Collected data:
----------------------------------------
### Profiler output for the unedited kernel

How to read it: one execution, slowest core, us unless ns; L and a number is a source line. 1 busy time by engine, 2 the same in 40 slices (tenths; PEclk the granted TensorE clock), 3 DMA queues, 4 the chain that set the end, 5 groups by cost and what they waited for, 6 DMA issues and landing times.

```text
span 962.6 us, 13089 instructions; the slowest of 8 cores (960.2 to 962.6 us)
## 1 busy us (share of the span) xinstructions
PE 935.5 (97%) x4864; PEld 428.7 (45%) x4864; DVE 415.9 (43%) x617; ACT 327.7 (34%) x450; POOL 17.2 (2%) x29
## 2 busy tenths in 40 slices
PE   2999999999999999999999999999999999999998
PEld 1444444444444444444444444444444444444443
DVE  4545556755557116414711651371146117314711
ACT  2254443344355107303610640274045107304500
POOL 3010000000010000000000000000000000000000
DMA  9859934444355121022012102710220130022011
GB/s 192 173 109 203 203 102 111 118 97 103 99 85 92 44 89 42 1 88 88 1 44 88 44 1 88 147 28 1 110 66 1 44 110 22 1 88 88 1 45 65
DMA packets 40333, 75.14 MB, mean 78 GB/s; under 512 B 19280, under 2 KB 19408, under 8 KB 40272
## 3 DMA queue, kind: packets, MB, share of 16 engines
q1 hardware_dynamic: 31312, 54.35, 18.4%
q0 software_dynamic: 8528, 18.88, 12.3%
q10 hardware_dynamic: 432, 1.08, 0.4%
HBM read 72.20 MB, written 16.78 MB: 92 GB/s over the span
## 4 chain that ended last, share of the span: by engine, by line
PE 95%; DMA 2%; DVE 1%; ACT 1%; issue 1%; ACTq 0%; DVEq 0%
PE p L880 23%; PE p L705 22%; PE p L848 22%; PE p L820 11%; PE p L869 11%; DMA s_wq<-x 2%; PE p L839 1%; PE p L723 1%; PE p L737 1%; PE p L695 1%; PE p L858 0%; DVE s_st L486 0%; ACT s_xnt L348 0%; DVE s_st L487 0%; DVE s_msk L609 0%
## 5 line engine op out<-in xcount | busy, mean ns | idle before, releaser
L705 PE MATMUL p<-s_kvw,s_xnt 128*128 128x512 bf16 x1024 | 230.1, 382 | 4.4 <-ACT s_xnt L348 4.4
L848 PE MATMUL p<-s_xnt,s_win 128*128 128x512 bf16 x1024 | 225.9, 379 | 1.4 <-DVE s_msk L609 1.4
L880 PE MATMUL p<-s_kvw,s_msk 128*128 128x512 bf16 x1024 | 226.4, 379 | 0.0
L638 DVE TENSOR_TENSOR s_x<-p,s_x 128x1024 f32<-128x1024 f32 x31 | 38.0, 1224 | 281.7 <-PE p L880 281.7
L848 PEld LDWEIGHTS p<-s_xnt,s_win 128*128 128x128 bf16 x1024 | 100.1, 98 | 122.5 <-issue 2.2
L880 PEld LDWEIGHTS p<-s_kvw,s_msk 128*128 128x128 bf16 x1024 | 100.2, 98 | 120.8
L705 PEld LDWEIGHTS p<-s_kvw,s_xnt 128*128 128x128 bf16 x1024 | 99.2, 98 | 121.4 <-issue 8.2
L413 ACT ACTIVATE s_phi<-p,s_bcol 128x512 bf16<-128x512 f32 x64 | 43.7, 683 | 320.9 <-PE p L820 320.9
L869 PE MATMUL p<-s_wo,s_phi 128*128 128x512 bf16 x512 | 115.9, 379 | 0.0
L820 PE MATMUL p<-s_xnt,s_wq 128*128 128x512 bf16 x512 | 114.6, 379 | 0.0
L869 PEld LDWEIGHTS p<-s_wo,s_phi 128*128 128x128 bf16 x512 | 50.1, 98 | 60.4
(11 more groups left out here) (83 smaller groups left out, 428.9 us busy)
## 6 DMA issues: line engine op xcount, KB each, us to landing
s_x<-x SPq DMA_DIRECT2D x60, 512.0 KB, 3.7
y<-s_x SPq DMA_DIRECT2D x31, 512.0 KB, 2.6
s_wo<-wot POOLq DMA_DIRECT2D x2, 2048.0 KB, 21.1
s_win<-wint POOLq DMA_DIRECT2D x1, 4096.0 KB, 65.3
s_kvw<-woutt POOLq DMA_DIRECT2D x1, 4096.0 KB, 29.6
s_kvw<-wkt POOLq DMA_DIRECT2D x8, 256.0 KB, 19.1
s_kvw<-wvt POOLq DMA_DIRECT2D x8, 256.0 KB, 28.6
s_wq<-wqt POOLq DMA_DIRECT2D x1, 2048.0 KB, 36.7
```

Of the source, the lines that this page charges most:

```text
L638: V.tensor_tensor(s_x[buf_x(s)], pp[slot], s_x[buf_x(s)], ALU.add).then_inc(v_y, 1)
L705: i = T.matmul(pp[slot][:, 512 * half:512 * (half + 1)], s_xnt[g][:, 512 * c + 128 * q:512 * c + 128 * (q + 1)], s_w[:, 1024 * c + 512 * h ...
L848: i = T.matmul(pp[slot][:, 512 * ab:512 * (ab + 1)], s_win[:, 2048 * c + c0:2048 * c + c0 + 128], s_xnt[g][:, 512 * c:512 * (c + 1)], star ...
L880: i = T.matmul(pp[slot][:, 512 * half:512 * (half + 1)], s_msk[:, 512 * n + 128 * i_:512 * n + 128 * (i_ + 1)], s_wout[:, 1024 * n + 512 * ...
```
----------------------------------------
Repeat the records above exactly.

### Profiler output for the unedited kernel

How to read it: one execution, slowest core, us unless ns; L and a number is a source line. 1 busy time by engine, 2 the same in 40 slices (tenths; PEclk the granted TensorE clock), 3 DMA queues, 4 the chain that set the end, 5 groups by cost and what they waited for, 6 DMA issues and landing times.

```text
span 962.6 us, 13089 instructions; the slowest of 8 cores (960.2 to 962.6 us)
## 1 busy us (share of the span) xinstructions
PE 935.5 (97%) x4864; PEld 428.7 (45%) x4864; DVE 415.9 (43%) x617; ACT 327.7 (34%) x450; POOL 17.2 (2%) x29
## 2 busy tenths in 40 slices
PE   2999999999999999999999999999999999999998
PEld 1444444444444444444444444444444444444443
DVE  4545556755557116414711651371146117314711
ACT  2254443344355107303610640274045107304500
POOL 3010000000010000000000000000000000000000
DMA  9859934444355121022012102710220130022011
GB/s 192 173 109 203 203 102 111 118 97 103 99 85 92 44 89 42 1 88 88 1 44 88 44 1 88 147 28 1 110 66 1 44 110 22 1 88 88 1 45 65
DMA packets 40333, 75.14 MB, mean 78 GB/s; under 512 B 19280, under 2 KB 19408, under 8 KB 40272
## 3 DMA queue, kind: packets, MB, share of 16 engines
q1 hardware_dynamic: 31312, 54.35, 18.4%
q0 software_dynamic: 8528, 18.88, 12.3%
q10 hardware_dynamic: 432, 1.08, 0.4%
HBM read 72.20 MB, written 16.78 MB: 92 GB/s over the span
## 4 chain that ended last, share of the span: by engine, by line
PE 95%; DMA 2%; DVE 1%; ACT 1%; issue 1%; ACTq 0%; DVEq 0%
PE p L880 23%; PE p L705 22%; PE p L848 22%; PE p L820 11%; PE p L869 11%; DMA s_wq<-x 2%; PE p L839 1%; PE p L723 1%; PE p L737 1%; PE p L695 1%; PE p L858 0%; DVE s_st L486 0%; ACT s_xnt L348 0%; DVE s_st L487 0%; DVE s_msk L609 0%
## 5 line engine op out<-in xcount | busy, mean ns | idle before, releaser
L705 PE MATMUL p<-s_kvw,s_xnt 128*128 128x512 bf16 x1024 | 230.1, 382 | 4.4 <-ACT s_xnt L348 4.4
L848 PE MATMUL p<-s_xnt,s_win 128*128 128x512 bf16 x1024 | 225.9, 379 | 1.4 <-DVE s_msk L609 1.4
L880 PE MATMUL p<-s_kvw,s_msk 128*128 128x512 bf16 x1024 | 226.4, 379 | 0.0
L638 DVE TENSOR_TENSOR s_x<-p,s_x 128x1024 f32<-128x1024 f32 x31 | 38.0, 1224 | 281.7 <-PE p L880 281.7
L848 PEld LDWEIGHTS p<-s_xnt,s_win 128*128 128x128 bf16 x1024 | 100.1, 98 | 122.5 <-issue 2.2
L880 PEld LDWEIGHTS p<-s_kvw,s_msk 128*128 128x128 bf16 x1024 | 100.2, 98 | 120.8
L705 PEld LDWEIGHTS p<-s_kvw,s_xnt 128*128 128x128 bf16 x1024 | 99.2, 98 | 121.4 <-issue 8.2
L413 ACT ACTIVATE s_phi<-p,s_bcol 128x512 bf16<-128x512 f32 x64 | 43.7, 683 | 320.9 <-PE p L820 320.9
L869 PE MATMUL p<-s_wo,s_phi 128*128 128x512 bf16 x512 | 115.9, 379 | 0.0
L820 PE MATMUL p<-s_xnt,s_wq 128*128 128x512 bf16 x512 | 114.6, 379 | 0.0
L869 PEld LDWEIGHTS p<-s_wo,s_phi 128*128 128x128 bf16 x512 | 50.1, 98 | 60.4
(11 more groups left out here) (83 smaller groups left out, 428.9 us busy)
## 6 DMA issues: line engine op xcount, KB each, us to landing
s_x<-x SPq DMA_DIRECT2D x60, 512.0 KB, 3.7
y<-s_x SPq DMA_DIRECT2D x31, 512.0 KB, 2.6
s_wo<-wot POOLq DMA_DIRECT2D x2, 2048.0 KB, 21.1
s_win<-wint POOLq DMA_DIRECT2D x1, 4096.0 KB, 65.3
s_kvw<-woutt POOLq DMA_DIRECT2D x1, 4096.0 KB, 29.6
s_kvw<-wkt POOLq DMA_DIRECT2D x8, 256.0 KB, 19.1
s_kvw<-wvt POOLq DMA_DIRECT2D x8, 256.0 KB, 28.6
s_wq<-wqt POOLq DMA_DIRECT2D x1, 2048.0 KB, 36.7
```

Of the source, the lines that this page charges most:

```text
L638: V.tensor_tensor(s_x[buf_x(s)], pp[slot], s_x[buf_x(s)], ALU.add).then_inc(v_y, 1)
L705: i = T.matmul(pp[slot][:, 512 * half:512 * (half + 1)], s_xnt[g][:, 512 * c + 128 * q:512 * c + 128 * (q + 1)], s_w[:, 1024 * c + 512 * h ...
L848: i = T.matmul(pp[slot][:, 512 * ab:512 * (ab + 1)], s_win[:, 2048 * c + c0:2048 * c + c0 + 128], s_xnt[g][:, 512 * c:512 * (c + 1)], star ...
L880: i = T.matmul(pp[slot][:, 512 * half:512 * (half + 1)], s_msk[:, 512 * n + 128 * i_:512 * n + 128 * (i_ + 1)], s_wout[:, 1024 * n + 512 * ...
```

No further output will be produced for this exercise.